Monaco, primo attentato jihadista
Proprio a causa di question precedenti, al momento, le autorità sono dubbiose riguardo la possibilità di considerarlo un soggetto imputabile, in aggiunta al fatto che non vi sono attualmente prove né della presenza di complici né della sua appartenenza a una rete terroristica. Ad armare la mano del presunto psicolabile è stata, in ogni caso, la già collaudata strategia del terrore dello Stato Islamico che esorta i musulmani ad agire ovunque per gettare nella paura e nell’insicurezza gli occidentali. Effetto che viene evidentemente acuito quando si parla di individui mentalmente instabili.
L’attacco è avvenuto verso le 5 del mattino, con l’uomo giunto alla stazione di Grafing poco prima delle 04.50. È salito su un treno e ha attaccato alle spalle un uomo di 50 anni morto poco dopo in ospedale per la gravità delle ferite riportate.
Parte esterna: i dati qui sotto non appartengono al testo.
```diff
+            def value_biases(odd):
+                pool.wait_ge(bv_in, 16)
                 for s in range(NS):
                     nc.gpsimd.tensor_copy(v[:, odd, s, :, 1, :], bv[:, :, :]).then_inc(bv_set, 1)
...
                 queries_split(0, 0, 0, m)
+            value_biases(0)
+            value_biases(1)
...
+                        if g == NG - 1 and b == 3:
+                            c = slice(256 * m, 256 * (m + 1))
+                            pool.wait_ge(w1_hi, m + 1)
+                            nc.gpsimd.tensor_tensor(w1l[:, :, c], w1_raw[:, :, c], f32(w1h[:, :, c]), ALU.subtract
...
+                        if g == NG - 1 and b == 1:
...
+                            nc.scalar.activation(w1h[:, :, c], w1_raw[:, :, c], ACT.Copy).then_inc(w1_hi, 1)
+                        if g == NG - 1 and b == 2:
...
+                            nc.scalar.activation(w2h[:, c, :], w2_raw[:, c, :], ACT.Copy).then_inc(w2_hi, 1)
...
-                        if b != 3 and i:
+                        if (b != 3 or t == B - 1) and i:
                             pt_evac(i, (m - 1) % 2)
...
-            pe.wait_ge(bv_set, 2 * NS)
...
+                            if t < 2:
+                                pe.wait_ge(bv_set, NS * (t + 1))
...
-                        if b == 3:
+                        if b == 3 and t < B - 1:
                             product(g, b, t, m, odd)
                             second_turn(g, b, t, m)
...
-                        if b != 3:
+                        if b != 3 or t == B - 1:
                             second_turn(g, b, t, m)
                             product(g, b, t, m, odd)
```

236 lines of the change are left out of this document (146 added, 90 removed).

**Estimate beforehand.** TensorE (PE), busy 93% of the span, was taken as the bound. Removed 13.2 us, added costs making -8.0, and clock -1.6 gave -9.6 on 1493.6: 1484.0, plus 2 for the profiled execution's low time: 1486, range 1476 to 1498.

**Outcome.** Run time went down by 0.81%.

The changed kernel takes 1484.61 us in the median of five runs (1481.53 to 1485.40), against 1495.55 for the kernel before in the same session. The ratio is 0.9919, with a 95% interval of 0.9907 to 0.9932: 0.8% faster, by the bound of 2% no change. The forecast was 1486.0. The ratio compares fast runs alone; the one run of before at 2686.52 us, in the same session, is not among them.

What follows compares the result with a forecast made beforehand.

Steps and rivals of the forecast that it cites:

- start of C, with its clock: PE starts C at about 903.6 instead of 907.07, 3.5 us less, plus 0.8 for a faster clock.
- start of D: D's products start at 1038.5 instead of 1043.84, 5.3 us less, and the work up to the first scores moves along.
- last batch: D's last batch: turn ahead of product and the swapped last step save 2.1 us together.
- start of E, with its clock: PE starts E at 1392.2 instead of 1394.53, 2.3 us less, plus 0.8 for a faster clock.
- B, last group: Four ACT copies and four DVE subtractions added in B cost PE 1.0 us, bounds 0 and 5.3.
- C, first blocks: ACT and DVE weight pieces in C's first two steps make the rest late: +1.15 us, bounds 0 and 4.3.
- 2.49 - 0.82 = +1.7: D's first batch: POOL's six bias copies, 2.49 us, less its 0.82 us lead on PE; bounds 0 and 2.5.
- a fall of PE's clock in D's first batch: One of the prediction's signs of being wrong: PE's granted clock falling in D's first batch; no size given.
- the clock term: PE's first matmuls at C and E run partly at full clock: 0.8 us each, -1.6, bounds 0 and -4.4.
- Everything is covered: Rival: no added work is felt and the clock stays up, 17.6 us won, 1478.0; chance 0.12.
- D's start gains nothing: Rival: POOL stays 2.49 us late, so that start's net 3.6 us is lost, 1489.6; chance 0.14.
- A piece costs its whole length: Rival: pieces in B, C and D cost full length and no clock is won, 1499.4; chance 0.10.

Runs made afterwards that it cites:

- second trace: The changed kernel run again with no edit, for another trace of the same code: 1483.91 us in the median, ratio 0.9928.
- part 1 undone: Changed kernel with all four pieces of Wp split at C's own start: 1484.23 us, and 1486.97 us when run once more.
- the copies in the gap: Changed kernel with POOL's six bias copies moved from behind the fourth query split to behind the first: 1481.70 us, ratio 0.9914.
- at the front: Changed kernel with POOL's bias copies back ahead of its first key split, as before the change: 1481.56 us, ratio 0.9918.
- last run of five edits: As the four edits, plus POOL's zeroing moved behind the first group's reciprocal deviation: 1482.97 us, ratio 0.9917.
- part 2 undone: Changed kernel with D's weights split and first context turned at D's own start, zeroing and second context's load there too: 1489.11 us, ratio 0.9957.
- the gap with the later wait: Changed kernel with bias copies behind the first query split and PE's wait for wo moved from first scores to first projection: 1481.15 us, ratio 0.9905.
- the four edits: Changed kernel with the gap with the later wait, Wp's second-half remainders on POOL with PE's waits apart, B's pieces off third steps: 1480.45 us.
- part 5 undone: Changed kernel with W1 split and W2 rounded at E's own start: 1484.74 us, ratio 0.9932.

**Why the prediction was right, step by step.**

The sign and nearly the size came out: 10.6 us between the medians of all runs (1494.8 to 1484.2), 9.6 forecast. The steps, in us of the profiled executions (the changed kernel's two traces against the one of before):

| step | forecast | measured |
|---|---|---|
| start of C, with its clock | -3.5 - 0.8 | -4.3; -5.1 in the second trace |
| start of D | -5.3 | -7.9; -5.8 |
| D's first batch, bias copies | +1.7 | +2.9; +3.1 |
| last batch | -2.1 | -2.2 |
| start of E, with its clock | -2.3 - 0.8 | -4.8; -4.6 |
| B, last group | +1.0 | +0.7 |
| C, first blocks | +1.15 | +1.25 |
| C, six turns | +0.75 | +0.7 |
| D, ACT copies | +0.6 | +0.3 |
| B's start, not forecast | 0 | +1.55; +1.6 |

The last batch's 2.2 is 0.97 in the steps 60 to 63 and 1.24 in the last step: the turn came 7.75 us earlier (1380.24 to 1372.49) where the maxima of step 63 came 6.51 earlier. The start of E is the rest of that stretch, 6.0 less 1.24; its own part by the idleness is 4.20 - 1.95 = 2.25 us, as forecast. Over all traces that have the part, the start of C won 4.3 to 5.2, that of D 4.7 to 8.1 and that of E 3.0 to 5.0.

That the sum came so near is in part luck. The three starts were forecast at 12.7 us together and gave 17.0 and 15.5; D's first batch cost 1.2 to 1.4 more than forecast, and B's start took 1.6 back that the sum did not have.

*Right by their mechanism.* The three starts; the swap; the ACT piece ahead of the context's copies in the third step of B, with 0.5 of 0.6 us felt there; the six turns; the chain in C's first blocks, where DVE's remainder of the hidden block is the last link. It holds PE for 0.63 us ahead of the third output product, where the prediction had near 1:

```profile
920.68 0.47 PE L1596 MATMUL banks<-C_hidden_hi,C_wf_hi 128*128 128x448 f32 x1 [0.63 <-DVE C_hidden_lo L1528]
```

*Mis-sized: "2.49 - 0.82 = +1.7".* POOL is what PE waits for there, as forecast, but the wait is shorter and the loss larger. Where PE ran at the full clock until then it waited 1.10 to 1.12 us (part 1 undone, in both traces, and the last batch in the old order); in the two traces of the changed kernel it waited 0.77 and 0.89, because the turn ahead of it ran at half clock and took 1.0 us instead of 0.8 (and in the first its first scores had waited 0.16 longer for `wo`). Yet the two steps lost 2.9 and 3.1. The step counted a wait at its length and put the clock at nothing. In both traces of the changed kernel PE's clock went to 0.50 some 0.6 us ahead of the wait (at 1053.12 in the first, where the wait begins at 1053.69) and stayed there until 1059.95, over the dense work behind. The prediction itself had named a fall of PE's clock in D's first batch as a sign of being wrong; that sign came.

Dopo questo primo atto è uscito sulla banchina e ha pugnalato la sua seconda vittima, ferendola in modo grave. Alla fine si è diretto nella piazza di fronte alla stazione aggredendo due ciclisti, ricoverati con ferite lievi.
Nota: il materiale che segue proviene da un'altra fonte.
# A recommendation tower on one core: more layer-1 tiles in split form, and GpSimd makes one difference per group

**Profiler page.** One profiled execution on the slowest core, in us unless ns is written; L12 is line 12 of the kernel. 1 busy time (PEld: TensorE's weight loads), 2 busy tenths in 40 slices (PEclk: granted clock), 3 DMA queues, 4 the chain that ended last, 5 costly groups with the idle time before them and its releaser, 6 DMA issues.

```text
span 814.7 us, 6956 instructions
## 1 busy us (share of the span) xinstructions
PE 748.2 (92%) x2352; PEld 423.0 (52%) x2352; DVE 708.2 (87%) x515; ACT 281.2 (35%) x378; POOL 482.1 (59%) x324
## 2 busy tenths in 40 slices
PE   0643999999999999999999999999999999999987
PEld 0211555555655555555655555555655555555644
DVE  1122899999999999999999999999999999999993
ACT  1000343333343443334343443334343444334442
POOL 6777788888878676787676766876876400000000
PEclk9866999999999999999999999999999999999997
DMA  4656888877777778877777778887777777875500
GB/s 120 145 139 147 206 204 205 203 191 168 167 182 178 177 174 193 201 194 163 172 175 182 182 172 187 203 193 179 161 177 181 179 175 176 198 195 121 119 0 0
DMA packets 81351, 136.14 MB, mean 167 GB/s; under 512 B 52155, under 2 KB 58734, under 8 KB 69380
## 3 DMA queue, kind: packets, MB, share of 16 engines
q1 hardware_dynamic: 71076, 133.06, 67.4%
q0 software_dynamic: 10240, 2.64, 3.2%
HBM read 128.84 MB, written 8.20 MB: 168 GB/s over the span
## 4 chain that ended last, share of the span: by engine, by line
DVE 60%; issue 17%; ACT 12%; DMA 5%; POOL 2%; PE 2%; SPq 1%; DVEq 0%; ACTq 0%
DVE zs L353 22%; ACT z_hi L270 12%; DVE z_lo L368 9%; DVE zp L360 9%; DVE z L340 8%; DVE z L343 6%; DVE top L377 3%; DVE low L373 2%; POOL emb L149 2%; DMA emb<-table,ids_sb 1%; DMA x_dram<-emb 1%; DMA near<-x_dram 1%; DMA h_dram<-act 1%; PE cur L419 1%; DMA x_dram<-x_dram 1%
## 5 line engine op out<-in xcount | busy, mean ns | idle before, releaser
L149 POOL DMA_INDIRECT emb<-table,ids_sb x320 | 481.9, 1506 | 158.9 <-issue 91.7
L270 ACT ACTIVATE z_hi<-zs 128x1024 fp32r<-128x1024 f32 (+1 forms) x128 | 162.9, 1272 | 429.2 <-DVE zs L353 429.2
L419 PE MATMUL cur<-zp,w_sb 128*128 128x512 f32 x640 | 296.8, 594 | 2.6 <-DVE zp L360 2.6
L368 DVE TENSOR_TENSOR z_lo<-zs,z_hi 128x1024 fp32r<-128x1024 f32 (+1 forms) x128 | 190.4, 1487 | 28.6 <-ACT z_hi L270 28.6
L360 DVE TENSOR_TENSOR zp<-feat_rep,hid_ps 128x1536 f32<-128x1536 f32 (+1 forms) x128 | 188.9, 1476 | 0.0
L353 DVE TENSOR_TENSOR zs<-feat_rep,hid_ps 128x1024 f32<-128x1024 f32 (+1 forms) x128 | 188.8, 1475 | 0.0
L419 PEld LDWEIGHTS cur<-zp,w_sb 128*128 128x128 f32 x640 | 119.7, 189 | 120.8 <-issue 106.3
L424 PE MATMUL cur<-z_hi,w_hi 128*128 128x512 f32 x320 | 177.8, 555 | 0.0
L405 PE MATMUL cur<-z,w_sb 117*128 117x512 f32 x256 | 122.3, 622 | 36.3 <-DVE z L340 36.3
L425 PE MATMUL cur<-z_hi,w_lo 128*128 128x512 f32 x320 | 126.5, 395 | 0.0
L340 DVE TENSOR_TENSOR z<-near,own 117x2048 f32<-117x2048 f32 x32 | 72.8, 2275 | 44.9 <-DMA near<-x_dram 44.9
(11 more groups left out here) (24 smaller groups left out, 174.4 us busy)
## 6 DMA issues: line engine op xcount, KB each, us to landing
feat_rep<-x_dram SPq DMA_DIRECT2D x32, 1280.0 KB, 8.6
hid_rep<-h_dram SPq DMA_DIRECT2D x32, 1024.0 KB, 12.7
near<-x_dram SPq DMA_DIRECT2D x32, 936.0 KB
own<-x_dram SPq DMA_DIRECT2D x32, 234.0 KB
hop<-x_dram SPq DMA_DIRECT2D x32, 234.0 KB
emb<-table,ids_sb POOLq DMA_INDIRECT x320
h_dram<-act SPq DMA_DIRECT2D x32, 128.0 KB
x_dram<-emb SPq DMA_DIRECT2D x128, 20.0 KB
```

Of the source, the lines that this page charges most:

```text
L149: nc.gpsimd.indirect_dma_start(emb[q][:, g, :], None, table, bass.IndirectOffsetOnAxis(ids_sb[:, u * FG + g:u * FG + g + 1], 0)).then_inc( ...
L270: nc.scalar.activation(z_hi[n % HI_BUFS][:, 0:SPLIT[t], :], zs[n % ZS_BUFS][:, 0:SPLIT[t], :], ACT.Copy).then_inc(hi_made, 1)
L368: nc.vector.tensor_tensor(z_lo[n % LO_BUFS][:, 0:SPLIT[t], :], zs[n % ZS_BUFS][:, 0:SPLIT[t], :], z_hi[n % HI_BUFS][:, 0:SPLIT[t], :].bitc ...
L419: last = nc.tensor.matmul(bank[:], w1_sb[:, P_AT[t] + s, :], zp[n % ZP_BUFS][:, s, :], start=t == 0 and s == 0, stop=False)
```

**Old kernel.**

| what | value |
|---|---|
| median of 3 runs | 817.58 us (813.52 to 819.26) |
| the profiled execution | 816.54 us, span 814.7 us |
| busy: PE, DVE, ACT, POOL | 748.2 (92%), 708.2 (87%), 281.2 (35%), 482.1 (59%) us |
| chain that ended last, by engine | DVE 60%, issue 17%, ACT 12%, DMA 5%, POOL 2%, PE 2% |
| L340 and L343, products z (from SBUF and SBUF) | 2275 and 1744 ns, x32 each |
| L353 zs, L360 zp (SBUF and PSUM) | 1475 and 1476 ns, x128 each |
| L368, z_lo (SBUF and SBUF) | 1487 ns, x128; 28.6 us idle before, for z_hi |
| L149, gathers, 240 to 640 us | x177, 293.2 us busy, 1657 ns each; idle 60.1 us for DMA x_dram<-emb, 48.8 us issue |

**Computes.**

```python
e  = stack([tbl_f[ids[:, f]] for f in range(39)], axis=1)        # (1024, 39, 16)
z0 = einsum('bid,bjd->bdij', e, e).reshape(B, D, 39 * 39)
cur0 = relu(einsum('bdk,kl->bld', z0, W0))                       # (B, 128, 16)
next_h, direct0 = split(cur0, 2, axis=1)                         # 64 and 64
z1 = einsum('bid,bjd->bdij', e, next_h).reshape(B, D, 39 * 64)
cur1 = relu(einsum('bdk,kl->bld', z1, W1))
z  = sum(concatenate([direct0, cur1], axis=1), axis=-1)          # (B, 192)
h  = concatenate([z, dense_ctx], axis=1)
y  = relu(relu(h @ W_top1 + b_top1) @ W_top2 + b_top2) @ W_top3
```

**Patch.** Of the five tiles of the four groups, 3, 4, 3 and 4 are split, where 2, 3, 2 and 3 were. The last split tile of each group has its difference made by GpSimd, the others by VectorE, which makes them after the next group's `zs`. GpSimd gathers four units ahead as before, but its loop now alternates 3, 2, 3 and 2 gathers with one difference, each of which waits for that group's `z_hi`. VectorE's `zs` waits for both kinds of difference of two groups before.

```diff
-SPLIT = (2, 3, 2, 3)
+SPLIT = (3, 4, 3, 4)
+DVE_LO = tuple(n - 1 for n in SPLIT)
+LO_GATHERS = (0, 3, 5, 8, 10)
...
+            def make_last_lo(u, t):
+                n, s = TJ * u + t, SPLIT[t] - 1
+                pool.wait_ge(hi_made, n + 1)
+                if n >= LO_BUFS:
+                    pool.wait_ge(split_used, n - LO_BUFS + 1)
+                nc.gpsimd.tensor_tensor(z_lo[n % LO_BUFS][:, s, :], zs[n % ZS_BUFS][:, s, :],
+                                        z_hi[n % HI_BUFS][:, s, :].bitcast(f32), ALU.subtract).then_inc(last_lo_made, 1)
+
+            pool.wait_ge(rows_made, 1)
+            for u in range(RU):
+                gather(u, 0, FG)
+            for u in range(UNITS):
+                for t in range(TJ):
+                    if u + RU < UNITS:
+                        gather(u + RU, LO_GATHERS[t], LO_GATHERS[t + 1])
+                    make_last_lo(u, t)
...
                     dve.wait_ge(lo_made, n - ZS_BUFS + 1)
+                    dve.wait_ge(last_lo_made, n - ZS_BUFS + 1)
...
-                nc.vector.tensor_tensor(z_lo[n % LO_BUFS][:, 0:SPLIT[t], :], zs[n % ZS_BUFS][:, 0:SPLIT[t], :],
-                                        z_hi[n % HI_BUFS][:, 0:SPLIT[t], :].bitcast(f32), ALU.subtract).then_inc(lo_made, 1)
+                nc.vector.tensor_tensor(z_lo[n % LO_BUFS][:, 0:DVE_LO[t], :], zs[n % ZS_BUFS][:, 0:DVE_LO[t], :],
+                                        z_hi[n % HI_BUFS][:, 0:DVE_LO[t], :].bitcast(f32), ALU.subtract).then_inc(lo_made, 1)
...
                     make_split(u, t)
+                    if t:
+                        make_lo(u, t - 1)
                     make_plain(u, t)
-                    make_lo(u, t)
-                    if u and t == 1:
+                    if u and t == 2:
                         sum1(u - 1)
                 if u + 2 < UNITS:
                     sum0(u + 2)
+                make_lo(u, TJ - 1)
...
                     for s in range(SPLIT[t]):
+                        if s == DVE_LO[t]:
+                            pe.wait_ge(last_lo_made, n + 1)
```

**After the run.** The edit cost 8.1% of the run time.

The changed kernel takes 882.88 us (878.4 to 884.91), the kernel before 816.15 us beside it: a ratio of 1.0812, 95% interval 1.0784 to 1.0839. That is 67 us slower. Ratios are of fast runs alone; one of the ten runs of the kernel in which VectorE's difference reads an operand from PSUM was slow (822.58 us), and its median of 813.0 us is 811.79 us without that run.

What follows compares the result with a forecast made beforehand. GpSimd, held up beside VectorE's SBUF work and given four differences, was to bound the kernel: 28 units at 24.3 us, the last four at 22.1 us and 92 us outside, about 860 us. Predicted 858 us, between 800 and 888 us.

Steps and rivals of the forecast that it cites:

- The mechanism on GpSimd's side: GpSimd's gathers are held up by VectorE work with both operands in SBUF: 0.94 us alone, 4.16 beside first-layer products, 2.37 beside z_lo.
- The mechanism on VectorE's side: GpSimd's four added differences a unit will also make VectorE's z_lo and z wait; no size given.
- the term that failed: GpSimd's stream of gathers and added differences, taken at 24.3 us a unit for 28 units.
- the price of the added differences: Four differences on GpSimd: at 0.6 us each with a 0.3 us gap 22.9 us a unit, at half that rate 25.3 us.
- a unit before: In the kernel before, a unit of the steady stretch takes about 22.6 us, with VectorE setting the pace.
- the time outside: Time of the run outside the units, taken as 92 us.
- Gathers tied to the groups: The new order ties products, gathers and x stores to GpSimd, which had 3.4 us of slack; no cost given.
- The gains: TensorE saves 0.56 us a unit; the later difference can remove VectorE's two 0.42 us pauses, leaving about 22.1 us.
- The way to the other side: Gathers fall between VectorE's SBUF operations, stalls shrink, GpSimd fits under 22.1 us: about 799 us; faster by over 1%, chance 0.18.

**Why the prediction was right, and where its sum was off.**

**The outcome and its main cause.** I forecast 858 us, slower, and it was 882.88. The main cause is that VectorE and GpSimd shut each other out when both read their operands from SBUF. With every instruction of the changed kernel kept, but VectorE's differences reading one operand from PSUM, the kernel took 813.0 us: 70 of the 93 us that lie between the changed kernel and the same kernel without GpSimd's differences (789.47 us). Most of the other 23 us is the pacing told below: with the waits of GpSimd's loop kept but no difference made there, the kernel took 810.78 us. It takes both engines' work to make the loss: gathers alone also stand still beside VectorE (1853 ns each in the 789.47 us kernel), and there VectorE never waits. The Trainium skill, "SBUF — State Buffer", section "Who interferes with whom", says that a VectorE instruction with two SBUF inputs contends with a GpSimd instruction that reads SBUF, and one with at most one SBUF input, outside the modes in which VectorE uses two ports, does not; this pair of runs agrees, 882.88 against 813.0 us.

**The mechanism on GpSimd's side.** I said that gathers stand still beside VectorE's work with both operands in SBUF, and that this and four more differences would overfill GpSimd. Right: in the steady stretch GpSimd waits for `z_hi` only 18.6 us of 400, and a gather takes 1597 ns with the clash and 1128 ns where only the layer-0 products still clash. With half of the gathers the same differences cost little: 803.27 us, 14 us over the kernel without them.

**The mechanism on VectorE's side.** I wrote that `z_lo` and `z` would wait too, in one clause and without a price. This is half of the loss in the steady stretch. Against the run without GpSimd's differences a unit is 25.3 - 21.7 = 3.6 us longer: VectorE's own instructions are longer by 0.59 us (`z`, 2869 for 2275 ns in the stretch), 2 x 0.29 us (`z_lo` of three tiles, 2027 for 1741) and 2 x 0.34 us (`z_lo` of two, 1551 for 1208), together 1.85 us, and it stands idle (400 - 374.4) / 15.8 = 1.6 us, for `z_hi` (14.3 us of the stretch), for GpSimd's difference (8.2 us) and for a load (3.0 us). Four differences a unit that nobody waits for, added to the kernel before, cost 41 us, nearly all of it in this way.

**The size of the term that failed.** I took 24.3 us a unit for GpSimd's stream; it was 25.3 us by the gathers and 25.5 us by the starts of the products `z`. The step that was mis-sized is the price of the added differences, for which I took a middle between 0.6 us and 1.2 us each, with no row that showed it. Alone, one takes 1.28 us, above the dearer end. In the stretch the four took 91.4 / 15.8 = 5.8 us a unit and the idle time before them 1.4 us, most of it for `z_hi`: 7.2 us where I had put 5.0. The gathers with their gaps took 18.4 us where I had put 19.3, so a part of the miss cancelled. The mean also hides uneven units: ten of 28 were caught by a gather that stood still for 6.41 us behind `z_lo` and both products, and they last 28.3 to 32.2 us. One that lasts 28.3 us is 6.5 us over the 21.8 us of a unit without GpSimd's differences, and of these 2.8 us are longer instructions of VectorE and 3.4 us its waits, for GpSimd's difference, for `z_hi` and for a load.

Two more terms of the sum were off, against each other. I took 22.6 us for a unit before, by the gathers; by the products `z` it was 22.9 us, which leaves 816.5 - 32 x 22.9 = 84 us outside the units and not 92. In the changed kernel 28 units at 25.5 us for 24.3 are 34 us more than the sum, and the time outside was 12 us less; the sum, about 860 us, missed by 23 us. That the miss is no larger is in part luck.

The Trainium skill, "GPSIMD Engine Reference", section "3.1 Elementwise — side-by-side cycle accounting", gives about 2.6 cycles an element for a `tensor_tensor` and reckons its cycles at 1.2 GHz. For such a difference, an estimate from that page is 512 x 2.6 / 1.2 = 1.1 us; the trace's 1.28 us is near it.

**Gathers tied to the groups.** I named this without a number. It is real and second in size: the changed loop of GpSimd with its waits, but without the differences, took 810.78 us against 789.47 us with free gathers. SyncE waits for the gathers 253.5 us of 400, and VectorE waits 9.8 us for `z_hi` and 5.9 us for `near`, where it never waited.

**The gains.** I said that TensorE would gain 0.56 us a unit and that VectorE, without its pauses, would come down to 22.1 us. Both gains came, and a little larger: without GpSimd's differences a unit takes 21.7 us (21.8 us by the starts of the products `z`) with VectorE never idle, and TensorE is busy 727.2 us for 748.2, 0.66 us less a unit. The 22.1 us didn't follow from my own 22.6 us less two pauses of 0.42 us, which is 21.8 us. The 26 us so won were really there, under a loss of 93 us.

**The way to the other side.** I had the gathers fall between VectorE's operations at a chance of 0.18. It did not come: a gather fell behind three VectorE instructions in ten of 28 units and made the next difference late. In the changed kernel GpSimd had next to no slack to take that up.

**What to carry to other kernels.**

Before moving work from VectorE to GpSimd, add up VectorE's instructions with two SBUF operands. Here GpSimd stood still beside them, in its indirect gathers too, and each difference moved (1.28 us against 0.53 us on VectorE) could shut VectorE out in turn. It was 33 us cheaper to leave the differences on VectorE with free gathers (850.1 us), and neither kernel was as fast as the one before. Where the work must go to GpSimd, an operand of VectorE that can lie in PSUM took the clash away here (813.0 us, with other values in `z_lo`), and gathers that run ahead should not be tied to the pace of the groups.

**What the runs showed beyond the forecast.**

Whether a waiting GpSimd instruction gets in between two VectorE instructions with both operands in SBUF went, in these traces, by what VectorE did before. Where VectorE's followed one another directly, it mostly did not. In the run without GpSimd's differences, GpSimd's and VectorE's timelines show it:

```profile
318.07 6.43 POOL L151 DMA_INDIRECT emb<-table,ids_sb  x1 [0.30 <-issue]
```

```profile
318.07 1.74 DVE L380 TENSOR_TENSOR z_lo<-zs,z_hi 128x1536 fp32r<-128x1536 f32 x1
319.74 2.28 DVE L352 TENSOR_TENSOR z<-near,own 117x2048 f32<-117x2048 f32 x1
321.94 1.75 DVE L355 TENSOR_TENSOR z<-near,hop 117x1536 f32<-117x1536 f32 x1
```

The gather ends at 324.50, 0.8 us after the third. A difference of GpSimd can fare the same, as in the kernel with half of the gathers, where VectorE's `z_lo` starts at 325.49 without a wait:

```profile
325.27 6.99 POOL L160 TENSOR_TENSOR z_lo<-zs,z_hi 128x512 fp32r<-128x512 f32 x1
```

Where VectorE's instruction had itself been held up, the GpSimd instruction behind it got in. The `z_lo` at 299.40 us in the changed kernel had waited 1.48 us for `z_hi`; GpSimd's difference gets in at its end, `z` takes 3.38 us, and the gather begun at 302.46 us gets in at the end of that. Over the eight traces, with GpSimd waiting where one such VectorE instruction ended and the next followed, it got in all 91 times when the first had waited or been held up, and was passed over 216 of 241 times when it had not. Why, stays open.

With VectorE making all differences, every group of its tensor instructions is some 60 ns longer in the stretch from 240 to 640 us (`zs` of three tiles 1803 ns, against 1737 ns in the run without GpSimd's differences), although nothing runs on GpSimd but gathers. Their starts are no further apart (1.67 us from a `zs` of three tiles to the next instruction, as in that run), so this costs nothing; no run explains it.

Il giovane era arrivato in treno a Monaco due giorni fa e aveva trascorso una notte in hotel, ma non aveva con se risorse sufficienti per pagare una seconda notte. Si è quindi recato alla stazione, dove avrebbe trascorso la notte. La stazione è stata chiusa e il traffico interrotto e le autorità hanno ordinato il silenzio stampa, dichiarando l’assoluto stato di shock per tutta la popolazione. Il ministro dell’Interno del Land ha in fine precisato che “È il gesto di un folle”. Se fosse confermato il movente politico islamista, sarebbe la prima vittima in Germania di un attentato terroristico di matrice jihadista”.


AGGIORNAMENTO del 22 Luglio 2016: Dell’ultima ora la notizia di un nuovo allarme a Monaco per degli spari in un centro commerciale.